GO TO THE SERMON FOR

With God, All

Job 23:1-9, 16-17; Mark 10:17-27, 31

October 11

Last week’s lectionary brought us challenging texts from both testaments.  Today’s lectionary continues to bring us challenging texts.  And we may wonder, what is God’s message to us that is relevant for our lives on this day, from these challenging Scriptures.

Here we encounter Job once more, a man pleading his innocence in the face of unspeakable suffering.  He cries out that he cannot find God in his suffering; and yet he knows that if he could just find God, God would heed his cries.  And we may wonder, what is God’s message to us in the face of the unspeakable pain of an innocent who suffers and who cries out to God for answers?
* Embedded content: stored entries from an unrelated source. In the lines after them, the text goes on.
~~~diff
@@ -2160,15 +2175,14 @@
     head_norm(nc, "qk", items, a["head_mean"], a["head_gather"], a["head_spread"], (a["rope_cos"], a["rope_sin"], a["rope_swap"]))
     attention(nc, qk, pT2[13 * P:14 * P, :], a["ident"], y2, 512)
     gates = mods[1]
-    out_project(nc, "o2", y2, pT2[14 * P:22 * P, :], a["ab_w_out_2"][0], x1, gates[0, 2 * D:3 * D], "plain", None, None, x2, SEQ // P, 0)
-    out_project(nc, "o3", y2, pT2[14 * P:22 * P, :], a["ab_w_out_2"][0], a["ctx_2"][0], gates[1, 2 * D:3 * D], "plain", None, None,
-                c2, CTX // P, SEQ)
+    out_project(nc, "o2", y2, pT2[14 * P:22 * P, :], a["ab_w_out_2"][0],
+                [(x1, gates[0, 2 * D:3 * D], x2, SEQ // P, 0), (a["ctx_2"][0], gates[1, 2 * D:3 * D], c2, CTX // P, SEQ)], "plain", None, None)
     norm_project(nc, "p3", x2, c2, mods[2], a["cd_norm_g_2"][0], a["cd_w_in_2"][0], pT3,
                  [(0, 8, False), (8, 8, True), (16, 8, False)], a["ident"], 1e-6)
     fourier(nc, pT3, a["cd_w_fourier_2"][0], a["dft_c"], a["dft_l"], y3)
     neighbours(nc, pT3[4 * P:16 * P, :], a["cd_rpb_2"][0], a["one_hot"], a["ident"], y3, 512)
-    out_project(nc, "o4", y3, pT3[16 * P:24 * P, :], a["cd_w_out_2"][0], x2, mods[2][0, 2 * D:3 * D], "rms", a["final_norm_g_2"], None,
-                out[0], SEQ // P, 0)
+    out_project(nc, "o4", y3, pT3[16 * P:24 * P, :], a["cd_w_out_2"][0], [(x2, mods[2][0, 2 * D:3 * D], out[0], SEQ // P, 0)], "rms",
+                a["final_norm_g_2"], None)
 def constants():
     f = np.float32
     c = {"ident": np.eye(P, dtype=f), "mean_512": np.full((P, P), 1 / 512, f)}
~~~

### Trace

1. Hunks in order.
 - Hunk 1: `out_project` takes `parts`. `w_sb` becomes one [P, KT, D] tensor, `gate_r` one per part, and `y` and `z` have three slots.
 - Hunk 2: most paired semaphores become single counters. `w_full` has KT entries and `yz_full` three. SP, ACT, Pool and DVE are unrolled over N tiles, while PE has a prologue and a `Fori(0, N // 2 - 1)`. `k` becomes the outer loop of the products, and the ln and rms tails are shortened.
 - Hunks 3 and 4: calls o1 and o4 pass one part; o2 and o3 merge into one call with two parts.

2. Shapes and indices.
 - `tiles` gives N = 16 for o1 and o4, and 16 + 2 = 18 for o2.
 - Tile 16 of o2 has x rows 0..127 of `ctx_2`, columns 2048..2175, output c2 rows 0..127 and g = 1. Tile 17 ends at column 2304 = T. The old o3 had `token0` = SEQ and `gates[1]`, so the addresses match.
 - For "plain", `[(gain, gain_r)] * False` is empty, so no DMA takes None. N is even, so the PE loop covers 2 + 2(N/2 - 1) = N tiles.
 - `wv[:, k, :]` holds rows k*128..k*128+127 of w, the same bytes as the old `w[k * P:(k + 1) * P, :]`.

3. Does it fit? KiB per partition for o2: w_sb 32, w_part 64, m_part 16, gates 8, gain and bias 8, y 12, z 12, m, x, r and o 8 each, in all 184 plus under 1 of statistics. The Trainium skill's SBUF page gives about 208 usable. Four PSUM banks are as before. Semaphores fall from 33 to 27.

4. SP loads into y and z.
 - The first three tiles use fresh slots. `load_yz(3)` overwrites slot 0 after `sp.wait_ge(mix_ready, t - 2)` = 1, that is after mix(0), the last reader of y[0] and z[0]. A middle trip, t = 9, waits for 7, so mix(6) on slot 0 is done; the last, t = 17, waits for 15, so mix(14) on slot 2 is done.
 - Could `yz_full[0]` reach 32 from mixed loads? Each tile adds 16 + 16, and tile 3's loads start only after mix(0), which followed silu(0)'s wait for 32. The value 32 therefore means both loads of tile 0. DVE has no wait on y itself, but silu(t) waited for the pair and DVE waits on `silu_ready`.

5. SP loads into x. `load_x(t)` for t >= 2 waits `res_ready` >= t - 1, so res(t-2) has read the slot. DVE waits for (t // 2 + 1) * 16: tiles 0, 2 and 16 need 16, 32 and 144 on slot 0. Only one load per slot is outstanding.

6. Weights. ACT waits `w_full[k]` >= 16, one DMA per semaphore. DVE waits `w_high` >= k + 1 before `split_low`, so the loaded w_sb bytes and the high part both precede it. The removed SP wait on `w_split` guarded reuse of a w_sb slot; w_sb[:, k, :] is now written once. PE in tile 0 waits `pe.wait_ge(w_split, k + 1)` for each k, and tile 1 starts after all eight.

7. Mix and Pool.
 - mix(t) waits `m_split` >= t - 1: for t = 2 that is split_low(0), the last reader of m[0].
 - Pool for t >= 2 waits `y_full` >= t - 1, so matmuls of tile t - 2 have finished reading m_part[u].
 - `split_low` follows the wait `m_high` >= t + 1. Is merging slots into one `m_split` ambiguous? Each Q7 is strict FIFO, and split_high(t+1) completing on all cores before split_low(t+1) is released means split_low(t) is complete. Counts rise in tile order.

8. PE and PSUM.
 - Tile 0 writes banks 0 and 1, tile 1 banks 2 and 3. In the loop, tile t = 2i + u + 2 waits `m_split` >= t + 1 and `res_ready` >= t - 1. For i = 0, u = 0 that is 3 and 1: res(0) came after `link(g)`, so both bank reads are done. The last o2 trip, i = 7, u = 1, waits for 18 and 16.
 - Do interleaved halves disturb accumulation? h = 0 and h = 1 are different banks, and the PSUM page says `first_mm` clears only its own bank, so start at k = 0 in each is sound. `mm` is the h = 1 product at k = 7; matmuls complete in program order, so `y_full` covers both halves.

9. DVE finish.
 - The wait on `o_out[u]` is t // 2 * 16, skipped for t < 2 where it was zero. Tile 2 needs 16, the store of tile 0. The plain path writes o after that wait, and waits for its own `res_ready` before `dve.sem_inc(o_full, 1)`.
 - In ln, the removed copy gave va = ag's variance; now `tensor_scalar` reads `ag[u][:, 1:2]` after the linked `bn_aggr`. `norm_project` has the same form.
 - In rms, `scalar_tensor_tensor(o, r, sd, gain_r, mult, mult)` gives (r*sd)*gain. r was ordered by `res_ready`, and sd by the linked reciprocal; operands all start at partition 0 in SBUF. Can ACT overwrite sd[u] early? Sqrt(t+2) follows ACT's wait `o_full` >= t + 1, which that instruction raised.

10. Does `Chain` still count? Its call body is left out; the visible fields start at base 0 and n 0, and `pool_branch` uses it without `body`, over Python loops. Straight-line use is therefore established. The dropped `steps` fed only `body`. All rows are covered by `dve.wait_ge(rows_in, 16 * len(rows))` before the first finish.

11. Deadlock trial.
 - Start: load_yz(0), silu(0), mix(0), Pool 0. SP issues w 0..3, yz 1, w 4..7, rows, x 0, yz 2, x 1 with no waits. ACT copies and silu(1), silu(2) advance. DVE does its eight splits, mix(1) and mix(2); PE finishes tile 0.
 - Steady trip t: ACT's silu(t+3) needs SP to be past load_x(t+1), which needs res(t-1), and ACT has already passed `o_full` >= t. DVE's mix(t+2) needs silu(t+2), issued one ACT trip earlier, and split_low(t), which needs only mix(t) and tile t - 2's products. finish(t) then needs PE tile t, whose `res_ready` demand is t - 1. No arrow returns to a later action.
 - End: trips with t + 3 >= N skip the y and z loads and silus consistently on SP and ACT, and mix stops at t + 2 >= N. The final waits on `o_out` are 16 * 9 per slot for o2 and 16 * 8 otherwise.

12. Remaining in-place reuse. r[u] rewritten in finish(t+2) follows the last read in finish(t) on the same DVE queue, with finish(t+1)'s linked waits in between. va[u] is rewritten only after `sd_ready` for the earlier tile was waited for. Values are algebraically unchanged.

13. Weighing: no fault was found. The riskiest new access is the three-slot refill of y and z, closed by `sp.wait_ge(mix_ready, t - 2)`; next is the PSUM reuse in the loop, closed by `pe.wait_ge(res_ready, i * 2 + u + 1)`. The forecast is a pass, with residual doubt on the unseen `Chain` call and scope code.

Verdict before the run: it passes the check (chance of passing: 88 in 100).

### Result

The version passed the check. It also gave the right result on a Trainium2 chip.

Here we encounter not the religious authorities who try to derail Jesus’ message; not the religious elite who test him and try to trip him up.  We encounter a sincere man who has everything he could ever want in this earthly life, and yet feels unsatisfied and restless.  He has a deep growling in the pit of his stomach for something more, something he knows deep down that only the good Jesus, the incarnate one of God, can give.  And we may wonder, what is God’s message to us in the face of earthly possession that is just not enough for ultimate peace?

Here we encounter the juxtaposition of unspeakable suffering of an innocent with Jesus’ message to this man to give of his earthly treasure to those who innocently suffer.  And we may wonder, what in God’s creation is the message to us as we experience innocent suffering around us each and every day, and run to God for answers to ultimate and eternal questions.

Some of us may identify more readily with Job.  Certainly, if we open any newspaper or turn on any news station, there is story after story of suffering innocents.  Children who are abused, families torn apart by violent death, ground zero at Sumatra, Samoa, and Afghanistan.  Persons who are at the wrong place at the wrong time.  And we may plead with God as Job pleads with God—why do innocents suffer so?  And when we experience suffering in ourselves or with our loved ones:  our own version of ground zero:  mortal illness, chronic illness, depression, to name just a few, do we feel the ashes around us and wonder why?  Can we take it all in without wavering in our faith to God?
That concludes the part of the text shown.